Einsteinium, designated by the symbol Es and atomic number 99, is a synthetic element that sits far down the periodic table. Einsteinium is definitively a metal. It is a highly radioactive element that does not occur naturally on Earth, meaning it must be manufactured in specialized facilities. Its properties, while challenging to study due to its unstable nature, align with the characteristics of other heavy metallic elements.
Classification as a Metal and Expected Properties
Einsteinium is located in the seventh period of the periodic table, placing it within the Actinide series, a group of elements recognized for their metallic character. This classification as an actinide metal is fundamentally derived from its electron configuration, which ends with valence electrons in the \(7s\) orbital and partially filled \(5f\) orbitals. This electronic structure dictates its tendency to lose electrons and form positive ions, the defining feature of metallic elements.

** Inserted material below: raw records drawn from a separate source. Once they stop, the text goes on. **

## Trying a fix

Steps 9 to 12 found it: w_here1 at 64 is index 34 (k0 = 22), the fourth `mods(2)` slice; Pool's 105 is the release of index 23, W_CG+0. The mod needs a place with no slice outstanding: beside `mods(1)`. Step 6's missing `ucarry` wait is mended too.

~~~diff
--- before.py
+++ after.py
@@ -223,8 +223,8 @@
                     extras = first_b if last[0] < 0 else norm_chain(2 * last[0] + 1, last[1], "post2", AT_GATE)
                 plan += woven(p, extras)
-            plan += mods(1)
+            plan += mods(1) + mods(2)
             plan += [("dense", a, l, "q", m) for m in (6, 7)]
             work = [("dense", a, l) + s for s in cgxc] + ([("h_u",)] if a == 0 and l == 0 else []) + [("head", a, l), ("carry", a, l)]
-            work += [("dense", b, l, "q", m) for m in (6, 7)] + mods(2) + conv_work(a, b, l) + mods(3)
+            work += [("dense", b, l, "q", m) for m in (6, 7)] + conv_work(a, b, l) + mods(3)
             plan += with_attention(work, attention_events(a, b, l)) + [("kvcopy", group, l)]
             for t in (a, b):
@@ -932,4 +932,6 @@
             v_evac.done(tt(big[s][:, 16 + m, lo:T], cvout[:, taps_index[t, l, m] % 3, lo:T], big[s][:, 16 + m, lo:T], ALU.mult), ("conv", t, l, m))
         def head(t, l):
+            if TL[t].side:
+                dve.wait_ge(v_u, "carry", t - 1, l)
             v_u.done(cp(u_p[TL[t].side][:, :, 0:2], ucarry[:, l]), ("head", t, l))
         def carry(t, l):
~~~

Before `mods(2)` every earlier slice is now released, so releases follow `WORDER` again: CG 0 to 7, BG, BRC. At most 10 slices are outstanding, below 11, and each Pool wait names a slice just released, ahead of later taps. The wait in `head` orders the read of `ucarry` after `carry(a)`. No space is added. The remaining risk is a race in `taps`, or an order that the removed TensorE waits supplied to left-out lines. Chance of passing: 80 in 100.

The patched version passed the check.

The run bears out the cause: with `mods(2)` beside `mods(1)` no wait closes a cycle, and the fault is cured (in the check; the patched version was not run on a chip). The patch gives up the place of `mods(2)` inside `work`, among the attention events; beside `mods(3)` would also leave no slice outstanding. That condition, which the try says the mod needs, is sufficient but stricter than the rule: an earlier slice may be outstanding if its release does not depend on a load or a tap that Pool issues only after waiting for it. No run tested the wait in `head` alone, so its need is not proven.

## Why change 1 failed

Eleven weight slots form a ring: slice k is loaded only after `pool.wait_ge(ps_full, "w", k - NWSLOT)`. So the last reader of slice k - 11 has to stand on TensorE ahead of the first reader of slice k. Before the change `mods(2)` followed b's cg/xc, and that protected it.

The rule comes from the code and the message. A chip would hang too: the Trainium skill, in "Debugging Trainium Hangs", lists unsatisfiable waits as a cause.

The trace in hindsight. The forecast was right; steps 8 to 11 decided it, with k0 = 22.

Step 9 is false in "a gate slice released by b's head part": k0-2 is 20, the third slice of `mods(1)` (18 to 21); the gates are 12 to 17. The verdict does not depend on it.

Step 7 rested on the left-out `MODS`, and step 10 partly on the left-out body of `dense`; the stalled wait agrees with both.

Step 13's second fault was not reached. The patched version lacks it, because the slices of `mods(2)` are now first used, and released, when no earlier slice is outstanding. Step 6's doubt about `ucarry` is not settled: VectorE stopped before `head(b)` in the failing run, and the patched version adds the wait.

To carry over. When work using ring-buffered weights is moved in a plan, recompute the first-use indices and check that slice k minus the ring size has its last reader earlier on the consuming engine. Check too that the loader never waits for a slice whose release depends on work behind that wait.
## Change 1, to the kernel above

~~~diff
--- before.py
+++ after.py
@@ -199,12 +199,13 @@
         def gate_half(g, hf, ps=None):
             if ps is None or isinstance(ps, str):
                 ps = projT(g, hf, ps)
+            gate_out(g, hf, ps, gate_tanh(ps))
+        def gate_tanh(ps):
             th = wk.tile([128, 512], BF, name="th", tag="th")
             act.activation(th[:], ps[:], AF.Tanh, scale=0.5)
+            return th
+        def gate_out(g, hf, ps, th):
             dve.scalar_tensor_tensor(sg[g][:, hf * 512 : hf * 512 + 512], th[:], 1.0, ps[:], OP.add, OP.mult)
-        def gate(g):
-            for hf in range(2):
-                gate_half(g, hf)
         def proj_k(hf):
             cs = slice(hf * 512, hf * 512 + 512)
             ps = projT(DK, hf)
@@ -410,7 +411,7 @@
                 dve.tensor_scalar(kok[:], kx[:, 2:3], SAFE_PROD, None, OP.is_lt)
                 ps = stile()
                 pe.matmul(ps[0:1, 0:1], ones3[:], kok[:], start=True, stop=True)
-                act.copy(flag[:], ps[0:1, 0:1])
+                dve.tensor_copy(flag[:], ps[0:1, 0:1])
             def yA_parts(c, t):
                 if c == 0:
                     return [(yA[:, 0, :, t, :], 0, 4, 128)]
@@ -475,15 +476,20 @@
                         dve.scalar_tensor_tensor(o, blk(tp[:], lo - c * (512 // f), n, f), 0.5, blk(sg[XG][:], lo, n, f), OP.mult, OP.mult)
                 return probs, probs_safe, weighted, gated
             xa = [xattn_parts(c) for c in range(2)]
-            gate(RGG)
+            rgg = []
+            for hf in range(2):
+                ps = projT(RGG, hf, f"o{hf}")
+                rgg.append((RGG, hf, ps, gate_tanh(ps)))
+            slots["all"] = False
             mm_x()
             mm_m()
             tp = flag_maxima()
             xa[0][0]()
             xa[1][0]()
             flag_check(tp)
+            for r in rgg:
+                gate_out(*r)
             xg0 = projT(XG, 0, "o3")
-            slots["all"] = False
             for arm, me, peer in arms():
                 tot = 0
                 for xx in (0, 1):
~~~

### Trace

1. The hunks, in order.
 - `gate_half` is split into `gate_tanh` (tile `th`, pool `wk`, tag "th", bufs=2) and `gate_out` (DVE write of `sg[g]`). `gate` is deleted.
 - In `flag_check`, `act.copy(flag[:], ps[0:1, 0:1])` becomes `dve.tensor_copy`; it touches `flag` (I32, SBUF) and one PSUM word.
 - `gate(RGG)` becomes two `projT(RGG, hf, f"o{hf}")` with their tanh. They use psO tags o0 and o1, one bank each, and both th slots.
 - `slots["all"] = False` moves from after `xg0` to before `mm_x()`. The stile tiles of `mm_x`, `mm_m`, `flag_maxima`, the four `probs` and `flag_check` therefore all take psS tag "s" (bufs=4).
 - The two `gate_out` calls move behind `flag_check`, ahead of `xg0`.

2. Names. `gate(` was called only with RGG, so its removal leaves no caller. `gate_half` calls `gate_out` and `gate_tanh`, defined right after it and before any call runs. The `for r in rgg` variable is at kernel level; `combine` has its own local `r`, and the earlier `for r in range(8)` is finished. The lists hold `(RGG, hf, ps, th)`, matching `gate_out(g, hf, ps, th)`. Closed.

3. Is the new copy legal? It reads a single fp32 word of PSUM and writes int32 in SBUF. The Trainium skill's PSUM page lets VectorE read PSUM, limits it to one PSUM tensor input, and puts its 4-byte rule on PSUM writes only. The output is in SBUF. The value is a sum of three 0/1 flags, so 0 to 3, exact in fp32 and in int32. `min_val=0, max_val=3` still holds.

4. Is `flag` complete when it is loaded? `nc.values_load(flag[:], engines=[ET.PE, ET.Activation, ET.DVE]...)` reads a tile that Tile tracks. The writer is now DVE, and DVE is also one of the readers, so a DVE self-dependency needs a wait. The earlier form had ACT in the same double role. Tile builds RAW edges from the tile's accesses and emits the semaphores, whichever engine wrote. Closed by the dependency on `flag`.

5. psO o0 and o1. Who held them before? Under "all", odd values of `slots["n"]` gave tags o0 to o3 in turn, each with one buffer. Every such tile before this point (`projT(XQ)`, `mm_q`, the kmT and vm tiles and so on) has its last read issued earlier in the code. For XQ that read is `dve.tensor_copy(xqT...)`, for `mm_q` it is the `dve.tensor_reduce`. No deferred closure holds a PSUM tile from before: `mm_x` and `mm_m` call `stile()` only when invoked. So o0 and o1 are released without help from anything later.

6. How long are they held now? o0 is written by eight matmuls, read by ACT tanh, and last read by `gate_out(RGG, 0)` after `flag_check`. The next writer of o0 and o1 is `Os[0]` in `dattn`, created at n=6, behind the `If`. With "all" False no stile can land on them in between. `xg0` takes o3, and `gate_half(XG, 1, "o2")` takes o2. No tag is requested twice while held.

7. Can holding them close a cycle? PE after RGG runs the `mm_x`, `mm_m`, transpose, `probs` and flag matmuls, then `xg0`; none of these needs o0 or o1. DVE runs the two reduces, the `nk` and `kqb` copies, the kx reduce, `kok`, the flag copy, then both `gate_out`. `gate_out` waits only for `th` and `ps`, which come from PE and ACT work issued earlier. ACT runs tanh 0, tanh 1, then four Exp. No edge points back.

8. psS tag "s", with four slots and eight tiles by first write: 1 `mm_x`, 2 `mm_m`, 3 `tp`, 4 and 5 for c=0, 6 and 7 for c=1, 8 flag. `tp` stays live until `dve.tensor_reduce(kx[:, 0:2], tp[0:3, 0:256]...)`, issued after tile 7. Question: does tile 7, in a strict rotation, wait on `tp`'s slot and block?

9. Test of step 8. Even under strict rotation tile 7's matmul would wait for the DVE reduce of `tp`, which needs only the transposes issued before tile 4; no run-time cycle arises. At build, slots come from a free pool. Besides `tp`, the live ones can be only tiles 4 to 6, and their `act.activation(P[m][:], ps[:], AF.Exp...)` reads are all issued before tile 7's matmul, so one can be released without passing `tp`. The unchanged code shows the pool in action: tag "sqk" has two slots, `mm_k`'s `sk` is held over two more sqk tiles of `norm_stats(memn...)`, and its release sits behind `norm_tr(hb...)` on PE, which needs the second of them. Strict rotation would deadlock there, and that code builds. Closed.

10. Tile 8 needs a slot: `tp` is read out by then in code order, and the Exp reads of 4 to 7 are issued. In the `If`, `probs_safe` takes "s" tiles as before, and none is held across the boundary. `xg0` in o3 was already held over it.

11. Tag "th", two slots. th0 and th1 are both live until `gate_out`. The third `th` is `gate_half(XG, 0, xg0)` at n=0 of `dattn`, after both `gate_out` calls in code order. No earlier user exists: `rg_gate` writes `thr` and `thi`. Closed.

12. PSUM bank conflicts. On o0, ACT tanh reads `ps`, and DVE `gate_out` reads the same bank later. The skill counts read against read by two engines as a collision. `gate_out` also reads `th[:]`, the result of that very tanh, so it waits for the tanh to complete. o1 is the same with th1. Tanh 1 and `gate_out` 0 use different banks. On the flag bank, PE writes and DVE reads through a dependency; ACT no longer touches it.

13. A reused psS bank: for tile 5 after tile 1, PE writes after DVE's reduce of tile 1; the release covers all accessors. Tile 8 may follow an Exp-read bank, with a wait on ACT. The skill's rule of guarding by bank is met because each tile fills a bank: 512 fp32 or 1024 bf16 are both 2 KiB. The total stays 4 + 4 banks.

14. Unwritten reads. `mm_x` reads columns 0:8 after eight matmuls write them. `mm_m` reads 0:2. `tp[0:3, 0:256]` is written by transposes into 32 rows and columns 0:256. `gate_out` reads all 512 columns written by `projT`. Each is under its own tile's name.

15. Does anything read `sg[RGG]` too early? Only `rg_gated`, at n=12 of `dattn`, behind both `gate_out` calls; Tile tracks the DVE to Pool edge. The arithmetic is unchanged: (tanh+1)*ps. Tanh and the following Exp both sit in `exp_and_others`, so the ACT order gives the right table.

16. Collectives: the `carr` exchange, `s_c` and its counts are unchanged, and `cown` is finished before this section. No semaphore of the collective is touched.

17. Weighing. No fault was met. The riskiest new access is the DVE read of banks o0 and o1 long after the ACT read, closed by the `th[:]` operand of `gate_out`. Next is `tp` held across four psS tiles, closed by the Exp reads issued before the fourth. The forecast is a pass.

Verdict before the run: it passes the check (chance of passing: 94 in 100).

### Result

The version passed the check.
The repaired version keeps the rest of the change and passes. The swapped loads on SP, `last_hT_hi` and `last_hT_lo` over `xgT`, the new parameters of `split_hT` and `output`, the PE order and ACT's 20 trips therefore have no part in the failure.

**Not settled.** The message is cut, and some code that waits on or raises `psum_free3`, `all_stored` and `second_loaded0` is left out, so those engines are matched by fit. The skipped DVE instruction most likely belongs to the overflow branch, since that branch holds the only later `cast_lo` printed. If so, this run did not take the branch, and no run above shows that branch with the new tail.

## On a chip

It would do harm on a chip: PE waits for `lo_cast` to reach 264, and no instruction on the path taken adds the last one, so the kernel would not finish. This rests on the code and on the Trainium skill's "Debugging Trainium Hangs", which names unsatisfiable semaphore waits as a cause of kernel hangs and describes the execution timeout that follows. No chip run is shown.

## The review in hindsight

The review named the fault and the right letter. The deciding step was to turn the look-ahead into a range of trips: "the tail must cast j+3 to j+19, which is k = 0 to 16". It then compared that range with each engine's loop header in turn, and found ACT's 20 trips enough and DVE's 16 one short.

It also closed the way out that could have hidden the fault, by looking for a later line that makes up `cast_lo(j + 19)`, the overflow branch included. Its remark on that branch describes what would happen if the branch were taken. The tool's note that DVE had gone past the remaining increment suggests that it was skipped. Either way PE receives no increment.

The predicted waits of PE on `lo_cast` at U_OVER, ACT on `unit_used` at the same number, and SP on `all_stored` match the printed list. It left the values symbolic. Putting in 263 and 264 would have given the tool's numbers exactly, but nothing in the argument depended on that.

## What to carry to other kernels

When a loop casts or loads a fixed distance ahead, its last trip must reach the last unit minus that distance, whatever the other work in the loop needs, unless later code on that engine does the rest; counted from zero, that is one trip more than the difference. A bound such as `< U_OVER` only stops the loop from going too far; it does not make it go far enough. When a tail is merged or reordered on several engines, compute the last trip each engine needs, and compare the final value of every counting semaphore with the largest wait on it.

Based on its position among its neighbors, Einsteinium is expected to be a soft, silvery, and ductile metal. Experimental studies, though conducted on extremely small samples, have determined its melting point to be approximately \(860^\circ C\) and its density to be around \(8.84 \text{ g/cm}^3\). Chemically, Einsteinium primarily exhibits an oxidation state of \(+3\) in solution, a common trait for the later actinides, though a less stable \(+2\) state has also been observed. The element is also predicted to be paramagnetic.
Discovery and Synthetic Production
The element Einsteinium was first identified in the debris from the “Ivy Mike” thermonuclear test, the first successful detonation of a hydrogen bomb, which occurred in November 1952. Scientists at the University of California, Berkeley, including Albert Ghiorso, analyzed filter paper flown through the explosion cloud to confirm the existence of element 99. The initial formation occurred when Uranium-238 atoms absorbed an unprecedented number of neutrons—up to 15—which then underwent a series of beta decay events.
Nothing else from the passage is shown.